Exercise aim:
Determine how many lines below contain the string "Fori" and give that number without anything else.
─── Exercise data ───
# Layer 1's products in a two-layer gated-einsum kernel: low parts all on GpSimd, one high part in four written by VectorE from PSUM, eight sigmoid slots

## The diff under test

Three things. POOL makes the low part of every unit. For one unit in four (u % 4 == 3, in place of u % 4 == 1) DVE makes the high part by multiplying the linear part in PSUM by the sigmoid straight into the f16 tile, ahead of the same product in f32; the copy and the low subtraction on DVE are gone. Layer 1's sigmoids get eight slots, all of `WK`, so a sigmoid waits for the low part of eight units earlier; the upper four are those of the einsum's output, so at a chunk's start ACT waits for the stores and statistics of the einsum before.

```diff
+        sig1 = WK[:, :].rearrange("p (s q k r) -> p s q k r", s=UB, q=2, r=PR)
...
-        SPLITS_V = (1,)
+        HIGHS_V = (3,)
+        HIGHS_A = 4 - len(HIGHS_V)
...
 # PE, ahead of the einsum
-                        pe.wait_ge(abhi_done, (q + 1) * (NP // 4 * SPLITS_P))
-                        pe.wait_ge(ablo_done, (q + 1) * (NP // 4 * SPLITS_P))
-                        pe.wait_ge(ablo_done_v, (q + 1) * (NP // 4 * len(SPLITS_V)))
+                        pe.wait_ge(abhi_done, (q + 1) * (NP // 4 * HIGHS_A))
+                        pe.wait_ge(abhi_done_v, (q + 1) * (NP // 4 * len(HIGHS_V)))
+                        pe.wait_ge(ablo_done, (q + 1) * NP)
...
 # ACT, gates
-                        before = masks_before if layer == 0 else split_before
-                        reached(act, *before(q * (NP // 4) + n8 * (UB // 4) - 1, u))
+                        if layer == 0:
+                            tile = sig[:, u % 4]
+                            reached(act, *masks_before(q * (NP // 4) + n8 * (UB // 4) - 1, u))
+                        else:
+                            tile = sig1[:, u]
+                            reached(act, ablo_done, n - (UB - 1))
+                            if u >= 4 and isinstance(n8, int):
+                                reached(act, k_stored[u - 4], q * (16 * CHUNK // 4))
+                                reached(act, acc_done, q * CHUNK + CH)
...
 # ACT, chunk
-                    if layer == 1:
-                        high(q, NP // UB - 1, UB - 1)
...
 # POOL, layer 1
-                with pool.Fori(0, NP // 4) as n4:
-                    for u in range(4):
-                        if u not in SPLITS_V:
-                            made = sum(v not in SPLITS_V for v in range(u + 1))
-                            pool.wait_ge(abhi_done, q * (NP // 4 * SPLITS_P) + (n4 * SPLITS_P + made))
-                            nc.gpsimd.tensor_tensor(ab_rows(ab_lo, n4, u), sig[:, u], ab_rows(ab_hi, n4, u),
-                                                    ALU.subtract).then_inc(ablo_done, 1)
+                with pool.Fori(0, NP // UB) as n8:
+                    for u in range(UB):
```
───
Response area:
2